At what point she knew that Ellis had a baby she could not say. But the baby must have been there all along. Reviewing the scenes she had already vis
ualised – it was like pausing and replaying a film in her head – Dove now saw Ellis well before she reached the bus stop where she would alight. She saw her shifting the baby on her lap. The rose-tinted elderly women had cooed at him as Ellis had boarded and made her way past them to her seat. But after she had passed them, what Ellis did not see, preoccupied with propping the collapsible pram against her seat so it would not roll away, and settling the baby in her lap, was these two women whispering something disapproving about babies needing to wear more than singlets even if the weather was warm. One of them remarked on the absence of his sunhat, but Ellis had removed this and placed it in her shoulder bag before boarding the bus, since he was prone to flinging it off. Her father had given her the hat, and she would place it on the baby’s head again before she walked through her father’s front gate. It would make him glad to see his grandson wearing it. He was so very happy to have a grandson.
*
During her lunch break, Dove phoned her mother’s caseworker, then the hospital ward manager, and finally the care facility ten minutes’ drive from her home. She had been ringing every day lately.

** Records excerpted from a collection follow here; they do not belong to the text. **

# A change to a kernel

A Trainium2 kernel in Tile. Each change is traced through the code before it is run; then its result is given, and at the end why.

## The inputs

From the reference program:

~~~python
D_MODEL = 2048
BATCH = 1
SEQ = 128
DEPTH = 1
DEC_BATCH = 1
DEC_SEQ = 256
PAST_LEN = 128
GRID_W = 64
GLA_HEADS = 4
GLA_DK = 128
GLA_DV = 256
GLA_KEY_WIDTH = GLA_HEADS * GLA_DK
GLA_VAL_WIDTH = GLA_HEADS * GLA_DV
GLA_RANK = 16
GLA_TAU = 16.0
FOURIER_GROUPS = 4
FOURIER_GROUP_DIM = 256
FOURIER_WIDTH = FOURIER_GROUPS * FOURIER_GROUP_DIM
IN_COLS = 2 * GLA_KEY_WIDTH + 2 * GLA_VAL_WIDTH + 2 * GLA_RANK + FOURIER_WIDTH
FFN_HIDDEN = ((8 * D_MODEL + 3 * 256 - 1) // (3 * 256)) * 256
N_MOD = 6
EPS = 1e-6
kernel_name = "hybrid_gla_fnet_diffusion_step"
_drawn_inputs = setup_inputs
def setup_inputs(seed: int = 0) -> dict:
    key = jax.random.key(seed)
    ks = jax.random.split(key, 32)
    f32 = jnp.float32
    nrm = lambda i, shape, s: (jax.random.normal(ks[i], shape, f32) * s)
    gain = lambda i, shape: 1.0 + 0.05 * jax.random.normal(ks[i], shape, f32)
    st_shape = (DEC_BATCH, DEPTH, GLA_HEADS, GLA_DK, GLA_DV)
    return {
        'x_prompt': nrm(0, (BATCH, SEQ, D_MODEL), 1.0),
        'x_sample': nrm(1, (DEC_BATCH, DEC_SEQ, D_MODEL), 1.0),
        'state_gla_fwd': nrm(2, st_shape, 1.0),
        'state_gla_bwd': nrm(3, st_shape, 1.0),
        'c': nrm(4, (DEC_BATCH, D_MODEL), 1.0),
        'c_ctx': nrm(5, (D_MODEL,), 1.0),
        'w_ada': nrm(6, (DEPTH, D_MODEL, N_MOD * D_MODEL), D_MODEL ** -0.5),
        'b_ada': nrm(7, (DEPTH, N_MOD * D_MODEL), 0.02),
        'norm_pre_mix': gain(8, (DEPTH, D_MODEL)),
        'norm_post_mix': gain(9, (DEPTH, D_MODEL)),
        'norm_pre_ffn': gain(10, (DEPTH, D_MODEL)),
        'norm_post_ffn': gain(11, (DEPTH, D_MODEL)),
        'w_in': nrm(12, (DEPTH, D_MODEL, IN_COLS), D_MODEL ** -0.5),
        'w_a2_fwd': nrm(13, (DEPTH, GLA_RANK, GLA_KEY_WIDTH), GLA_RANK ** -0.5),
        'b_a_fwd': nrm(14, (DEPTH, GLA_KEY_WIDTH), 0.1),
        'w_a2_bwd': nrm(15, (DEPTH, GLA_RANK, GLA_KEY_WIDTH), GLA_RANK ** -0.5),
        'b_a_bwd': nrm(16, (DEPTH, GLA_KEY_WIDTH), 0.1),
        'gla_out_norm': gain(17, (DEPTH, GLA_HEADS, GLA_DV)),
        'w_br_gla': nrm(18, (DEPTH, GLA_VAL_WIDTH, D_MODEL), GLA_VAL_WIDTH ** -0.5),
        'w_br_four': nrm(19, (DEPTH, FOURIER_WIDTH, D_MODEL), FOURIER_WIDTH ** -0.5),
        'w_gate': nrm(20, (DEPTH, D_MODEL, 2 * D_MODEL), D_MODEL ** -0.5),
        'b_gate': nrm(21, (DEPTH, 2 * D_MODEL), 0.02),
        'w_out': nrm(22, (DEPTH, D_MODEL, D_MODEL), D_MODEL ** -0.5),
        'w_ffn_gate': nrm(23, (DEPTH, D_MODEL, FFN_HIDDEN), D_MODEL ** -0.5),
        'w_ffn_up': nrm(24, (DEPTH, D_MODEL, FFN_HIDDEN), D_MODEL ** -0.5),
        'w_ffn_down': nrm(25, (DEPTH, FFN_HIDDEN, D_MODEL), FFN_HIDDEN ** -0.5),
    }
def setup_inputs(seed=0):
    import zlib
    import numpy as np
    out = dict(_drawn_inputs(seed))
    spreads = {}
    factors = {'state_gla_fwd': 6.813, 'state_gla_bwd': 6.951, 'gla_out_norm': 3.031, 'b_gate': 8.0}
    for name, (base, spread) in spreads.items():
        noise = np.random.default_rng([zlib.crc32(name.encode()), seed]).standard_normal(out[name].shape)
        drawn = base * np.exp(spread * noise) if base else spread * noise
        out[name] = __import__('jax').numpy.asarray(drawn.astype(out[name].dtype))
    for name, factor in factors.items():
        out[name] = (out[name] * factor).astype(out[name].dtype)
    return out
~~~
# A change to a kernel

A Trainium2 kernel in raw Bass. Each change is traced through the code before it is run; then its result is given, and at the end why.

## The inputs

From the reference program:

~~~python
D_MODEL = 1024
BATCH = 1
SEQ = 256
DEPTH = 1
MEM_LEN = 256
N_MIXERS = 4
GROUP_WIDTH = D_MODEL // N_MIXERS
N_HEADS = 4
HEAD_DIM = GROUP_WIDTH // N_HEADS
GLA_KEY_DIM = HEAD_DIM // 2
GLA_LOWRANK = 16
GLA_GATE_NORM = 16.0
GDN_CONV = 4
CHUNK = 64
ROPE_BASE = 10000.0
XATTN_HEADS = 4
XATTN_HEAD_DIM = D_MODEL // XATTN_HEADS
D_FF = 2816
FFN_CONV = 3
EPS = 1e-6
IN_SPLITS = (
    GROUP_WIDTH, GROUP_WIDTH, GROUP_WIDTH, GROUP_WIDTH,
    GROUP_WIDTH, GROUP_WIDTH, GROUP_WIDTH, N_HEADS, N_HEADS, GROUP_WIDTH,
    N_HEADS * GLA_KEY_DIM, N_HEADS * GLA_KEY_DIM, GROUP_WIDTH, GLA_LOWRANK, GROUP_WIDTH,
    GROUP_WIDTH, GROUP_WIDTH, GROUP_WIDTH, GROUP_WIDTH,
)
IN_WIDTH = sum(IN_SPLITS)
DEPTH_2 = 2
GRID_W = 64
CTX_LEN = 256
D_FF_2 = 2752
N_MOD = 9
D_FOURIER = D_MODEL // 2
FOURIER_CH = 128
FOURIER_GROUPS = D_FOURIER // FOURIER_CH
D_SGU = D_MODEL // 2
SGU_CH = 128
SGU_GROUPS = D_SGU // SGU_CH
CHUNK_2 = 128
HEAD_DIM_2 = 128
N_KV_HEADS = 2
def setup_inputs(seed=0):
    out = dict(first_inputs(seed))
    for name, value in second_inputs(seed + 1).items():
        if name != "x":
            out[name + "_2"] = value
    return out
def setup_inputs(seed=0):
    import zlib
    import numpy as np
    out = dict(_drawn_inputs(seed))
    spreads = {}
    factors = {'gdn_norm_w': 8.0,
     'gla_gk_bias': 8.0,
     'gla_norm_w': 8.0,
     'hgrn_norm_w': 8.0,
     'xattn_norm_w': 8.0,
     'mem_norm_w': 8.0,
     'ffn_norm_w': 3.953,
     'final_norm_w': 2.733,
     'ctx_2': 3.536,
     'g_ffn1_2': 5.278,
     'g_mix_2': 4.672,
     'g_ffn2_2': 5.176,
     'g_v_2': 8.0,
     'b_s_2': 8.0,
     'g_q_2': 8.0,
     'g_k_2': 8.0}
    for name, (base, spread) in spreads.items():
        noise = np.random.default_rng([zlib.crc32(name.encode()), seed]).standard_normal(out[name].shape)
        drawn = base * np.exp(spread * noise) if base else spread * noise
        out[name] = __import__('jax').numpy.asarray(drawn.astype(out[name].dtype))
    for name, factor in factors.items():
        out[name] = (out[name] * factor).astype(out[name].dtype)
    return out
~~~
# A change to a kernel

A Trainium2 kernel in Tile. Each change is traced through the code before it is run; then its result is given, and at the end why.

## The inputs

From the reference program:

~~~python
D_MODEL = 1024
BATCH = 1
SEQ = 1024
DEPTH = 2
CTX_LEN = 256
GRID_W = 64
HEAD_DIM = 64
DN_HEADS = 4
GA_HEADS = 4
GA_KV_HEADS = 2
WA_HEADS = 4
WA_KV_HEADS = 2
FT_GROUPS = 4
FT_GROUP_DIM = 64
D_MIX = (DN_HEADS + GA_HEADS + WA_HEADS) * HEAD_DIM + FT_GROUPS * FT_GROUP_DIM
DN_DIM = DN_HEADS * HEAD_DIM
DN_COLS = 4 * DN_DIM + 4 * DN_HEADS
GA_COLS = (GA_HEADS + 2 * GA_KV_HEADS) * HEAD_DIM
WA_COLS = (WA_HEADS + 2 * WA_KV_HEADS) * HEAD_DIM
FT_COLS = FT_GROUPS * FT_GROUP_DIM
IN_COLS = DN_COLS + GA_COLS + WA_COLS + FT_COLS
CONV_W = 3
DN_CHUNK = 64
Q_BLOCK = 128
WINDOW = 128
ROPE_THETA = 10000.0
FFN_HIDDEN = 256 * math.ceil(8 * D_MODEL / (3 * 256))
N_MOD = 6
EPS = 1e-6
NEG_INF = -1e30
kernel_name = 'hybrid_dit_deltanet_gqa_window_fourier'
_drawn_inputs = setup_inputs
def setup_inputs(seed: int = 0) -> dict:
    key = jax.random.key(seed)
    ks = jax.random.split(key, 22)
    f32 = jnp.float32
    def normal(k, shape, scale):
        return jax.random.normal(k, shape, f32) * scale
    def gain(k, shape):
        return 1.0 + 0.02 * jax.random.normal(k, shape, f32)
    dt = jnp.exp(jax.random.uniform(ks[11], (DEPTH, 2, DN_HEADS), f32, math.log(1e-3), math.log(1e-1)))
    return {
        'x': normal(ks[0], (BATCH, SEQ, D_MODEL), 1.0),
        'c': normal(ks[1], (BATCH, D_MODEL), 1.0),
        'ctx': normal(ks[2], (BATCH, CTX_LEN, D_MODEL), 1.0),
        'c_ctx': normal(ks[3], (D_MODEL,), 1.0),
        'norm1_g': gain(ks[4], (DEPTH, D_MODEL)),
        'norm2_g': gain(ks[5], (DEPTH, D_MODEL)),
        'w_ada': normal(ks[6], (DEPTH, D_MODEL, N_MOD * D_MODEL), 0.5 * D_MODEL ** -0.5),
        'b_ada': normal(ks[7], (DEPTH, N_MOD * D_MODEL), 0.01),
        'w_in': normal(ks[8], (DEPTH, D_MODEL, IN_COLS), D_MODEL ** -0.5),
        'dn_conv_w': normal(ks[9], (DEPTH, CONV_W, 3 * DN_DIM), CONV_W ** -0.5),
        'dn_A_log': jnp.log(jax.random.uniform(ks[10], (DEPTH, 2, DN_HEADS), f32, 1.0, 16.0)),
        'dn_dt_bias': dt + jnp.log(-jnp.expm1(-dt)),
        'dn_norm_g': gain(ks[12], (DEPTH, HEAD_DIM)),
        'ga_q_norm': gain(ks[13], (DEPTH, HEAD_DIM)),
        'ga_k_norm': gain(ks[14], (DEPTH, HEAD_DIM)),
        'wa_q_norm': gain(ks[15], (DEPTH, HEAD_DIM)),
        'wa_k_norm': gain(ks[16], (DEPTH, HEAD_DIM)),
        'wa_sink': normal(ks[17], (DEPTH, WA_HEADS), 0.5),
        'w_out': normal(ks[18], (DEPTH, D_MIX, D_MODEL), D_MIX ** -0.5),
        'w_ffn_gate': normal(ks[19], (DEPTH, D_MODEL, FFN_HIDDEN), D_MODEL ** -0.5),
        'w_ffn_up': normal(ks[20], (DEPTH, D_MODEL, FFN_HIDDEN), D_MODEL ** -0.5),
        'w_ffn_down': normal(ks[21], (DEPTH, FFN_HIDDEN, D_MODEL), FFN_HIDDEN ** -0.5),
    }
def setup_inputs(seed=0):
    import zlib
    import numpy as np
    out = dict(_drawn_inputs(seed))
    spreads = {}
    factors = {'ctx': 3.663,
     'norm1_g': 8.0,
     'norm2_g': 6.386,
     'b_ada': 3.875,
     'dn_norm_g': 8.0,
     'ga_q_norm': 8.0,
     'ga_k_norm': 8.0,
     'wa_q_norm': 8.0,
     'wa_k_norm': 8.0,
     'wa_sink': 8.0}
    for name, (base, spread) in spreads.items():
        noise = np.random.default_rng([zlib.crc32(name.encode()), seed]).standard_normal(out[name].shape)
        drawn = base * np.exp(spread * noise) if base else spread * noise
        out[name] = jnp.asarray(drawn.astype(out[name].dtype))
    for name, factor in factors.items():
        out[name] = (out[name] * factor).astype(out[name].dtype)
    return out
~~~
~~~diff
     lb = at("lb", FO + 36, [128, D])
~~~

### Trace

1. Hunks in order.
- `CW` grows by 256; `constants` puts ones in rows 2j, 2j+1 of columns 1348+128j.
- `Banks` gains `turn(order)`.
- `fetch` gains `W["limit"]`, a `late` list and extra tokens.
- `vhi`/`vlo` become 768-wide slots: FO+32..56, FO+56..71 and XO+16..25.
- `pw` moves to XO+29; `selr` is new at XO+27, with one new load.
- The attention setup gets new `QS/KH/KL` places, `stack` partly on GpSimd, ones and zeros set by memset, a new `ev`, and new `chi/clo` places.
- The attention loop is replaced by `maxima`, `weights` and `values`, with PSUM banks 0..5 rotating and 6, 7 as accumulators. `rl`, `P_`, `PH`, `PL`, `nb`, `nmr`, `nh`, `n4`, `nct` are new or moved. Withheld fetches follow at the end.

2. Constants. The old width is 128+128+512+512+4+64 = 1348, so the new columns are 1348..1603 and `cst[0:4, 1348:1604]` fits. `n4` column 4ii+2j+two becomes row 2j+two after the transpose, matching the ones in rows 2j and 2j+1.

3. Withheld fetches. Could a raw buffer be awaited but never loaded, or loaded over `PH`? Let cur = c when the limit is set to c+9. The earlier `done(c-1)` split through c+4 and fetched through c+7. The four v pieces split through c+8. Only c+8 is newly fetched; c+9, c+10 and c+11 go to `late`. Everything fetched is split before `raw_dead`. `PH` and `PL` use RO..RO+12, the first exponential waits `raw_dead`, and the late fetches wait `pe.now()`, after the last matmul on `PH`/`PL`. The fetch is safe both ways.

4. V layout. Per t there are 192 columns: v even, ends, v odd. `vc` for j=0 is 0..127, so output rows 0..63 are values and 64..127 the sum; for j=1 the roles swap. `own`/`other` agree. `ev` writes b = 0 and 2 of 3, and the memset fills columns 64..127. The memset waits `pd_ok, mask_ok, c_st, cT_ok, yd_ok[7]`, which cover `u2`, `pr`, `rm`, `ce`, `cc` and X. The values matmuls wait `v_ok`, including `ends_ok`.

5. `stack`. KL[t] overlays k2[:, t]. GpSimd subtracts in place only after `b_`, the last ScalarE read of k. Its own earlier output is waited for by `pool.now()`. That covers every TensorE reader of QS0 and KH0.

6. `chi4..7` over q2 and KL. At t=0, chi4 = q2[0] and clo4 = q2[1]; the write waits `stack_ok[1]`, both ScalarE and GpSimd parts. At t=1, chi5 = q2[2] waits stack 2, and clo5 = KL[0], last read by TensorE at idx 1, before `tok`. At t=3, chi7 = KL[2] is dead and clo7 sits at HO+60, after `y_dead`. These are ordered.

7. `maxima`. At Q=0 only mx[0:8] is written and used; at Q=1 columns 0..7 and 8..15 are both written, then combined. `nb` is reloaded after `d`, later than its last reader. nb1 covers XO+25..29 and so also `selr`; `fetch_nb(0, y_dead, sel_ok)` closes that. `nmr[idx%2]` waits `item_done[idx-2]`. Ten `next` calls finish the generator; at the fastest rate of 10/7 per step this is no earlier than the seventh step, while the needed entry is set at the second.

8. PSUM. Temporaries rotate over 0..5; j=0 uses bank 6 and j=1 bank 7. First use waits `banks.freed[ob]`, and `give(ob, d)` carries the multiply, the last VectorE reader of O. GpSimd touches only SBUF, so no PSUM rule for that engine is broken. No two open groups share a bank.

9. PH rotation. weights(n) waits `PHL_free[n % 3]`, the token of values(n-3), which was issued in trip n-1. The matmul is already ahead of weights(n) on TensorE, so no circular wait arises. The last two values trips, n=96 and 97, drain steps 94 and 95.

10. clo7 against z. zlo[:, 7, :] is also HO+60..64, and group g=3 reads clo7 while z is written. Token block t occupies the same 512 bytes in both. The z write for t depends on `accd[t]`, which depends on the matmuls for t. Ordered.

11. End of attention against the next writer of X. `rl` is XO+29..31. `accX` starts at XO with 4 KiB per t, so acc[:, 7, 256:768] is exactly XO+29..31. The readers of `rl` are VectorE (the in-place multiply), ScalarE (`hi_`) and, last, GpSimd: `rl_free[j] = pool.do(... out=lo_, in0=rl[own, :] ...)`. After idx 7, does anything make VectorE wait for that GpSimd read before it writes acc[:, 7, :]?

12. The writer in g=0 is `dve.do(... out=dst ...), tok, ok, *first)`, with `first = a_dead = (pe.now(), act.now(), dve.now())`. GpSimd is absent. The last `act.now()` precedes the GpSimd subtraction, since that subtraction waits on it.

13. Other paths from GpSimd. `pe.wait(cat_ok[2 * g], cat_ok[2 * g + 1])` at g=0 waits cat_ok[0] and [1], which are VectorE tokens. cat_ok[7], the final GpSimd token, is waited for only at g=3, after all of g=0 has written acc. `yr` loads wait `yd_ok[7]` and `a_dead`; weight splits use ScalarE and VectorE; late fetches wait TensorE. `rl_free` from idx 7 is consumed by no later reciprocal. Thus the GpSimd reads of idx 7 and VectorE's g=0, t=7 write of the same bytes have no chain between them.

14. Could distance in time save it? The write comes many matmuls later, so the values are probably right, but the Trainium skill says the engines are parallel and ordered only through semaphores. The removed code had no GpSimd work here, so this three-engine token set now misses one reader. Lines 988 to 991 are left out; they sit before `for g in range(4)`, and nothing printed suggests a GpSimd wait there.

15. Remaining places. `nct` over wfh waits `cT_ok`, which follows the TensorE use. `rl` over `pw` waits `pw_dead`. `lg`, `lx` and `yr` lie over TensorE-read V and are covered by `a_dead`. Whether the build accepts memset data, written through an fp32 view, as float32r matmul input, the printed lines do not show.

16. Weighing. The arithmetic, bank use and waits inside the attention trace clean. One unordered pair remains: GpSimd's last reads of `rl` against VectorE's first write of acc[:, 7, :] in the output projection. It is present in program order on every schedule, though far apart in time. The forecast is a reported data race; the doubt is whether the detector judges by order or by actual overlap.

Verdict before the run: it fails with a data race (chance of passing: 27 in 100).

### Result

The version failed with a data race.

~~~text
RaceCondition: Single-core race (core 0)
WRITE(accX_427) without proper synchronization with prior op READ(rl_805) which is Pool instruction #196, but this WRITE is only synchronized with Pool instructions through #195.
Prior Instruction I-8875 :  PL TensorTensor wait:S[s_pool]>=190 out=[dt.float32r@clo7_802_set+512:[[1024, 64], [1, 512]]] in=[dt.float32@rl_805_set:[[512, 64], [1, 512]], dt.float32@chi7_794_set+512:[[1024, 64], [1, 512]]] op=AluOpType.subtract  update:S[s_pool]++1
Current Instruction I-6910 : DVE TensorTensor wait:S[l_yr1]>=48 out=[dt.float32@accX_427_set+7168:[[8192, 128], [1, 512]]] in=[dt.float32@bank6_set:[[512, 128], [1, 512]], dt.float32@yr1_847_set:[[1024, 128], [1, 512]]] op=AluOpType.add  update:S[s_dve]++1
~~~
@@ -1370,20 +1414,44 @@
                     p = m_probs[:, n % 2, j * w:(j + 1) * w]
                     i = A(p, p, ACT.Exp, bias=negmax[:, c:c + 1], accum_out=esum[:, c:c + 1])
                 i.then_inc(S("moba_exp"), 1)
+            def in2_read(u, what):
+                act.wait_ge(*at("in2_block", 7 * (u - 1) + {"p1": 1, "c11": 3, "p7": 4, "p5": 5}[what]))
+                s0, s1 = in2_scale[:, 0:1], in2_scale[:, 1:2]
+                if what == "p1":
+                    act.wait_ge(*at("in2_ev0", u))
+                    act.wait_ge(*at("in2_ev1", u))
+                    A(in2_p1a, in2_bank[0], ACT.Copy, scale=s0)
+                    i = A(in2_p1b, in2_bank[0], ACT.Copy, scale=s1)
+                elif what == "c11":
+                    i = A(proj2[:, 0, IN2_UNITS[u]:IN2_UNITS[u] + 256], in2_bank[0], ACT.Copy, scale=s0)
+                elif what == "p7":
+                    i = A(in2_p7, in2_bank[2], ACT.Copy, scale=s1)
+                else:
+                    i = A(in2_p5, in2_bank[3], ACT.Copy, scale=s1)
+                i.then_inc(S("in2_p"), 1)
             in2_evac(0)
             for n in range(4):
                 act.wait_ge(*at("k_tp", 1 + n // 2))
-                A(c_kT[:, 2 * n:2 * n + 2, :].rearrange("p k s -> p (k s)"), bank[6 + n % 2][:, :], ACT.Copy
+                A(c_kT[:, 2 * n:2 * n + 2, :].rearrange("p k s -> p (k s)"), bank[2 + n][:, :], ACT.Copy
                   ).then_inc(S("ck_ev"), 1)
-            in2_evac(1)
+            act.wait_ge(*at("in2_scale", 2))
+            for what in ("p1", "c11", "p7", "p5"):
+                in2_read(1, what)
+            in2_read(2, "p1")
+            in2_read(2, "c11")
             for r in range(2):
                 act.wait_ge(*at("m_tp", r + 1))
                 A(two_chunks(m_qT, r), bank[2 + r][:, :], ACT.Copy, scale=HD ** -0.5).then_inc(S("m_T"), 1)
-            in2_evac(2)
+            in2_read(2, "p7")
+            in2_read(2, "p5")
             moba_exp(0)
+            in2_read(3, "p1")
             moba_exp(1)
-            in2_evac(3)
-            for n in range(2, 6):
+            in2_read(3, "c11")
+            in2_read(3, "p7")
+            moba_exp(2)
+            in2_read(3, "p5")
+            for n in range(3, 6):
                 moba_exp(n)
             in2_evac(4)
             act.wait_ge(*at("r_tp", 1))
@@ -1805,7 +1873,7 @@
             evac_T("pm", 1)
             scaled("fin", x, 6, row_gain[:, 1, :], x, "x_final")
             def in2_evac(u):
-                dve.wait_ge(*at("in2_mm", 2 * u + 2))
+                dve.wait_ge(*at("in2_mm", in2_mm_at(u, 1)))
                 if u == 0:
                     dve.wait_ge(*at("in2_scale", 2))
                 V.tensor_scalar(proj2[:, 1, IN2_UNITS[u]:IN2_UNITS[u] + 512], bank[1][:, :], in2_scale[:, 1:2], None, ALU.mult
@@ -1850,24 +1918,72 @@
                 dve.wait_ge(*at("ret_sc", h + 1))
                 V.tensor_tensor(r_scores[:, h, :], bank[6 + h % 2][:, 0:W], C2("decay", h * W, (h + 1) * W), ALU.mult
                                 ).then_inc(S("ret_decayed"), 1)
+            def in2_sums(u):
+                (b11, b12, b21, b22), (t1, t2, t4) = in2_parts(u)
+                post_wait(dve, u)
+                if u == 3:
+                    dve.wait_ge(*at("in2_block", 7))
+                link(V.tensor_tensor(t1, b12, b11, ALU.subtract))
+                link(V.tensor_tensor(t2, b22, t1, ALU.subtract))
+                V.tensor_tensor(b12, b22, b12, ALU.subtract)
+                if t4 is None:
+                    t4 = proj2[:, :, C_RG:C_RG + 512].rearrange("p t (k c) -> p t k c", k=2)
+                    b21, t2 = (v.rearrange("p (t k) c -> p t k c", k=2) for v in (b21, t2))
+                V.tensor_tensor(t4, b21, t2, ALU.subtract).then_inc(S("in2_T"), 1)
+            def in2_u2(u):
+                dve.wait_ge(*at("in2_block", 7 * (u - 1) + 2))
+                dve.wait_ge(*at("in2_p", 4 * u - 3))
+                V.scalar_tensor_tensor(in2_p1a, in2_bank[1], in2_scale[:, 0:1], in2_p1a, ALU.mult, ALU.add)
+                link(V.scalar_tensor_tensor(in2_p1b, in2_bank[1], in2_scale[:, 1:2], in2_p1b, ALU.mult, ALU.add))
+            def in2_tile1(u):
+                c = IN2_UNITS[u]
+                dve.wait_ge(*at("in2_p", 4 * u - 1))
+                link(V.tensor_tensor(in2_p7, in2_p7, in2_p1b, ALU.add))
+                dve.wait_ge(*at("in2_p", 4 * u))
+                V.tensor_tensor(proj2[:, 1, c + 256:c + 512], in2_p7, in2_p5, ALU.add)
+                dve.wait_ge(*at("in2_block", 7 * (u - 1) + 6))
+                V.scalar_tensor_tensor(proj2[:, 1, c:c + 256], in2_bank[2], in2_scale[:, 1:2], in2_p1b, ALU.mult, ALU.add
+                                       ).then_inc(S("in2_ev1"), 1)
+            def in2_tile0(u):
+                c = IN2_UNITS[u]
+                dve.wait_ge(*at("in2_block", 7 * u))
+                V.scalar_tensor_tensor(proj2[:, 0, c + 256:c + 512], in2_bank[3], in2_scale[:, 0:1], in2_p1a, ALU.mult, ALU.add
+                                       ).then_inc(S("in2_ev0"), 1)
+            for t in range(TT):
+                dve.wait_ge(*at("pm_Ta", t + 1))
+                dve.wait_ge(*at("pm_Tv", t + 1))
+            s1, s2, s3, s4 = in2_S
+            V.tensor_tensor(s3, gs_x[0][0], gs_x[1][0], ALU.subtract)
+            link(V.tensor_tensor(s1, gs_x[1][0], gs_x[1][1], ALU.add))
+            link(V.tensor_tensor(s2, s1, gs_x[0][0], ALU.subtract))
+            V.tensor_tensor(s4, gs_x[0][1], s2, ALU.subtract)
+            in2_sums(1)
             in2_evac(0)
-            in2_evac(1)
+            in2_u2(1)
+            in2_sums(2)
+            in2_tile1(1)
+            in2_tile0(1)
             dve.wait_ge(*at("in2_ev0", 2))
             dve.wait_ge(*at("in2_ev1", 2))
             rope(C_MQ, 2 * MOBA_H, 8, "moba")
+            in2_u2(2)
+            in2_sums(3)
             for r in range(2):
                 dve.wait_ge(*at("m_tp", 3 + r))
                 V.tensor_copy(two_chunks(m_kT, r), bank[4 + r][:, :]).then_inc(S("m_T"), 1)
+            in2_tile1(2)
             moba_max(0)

‘Good news,’ said the Grange’s residential services officer. ‘We can take your mother soon. Possibly even next Monday.’
If there are no further hitches, Dove thought. Instead she said, ‘Wonderful. I’ve been waiting for ages. We’ve been waiting.’ Then, in case this was construed as a complaint of sorts, ‘It’s such a relief. Mum will be so much better off with you.’
She tried not to think about why the room, which last week was only a possibility, was now available.
‘And,’ he said, with finality, ‘we won’t be able to … accommodate any other changes. Again.’
‘I realise that,’ Dove said. She would try and discuss it tonight, though her mother could only speak with great effort, rationing her words out one or two at a time. Her lucid periods were mainly in the early evenings. A month or so ago she had breathed the words, ‘Nursing home, Dove. Less trouble,’ into her daughter’s ear and reached for her hand and pressed it. Dove had spent considerable time at work on the phone, and later at home in the evenings sending emails. Except on the designated day of the move, having taken the morning off work, she had arrived at the hospital to find her mother sitting up in bed, preternaturally alert.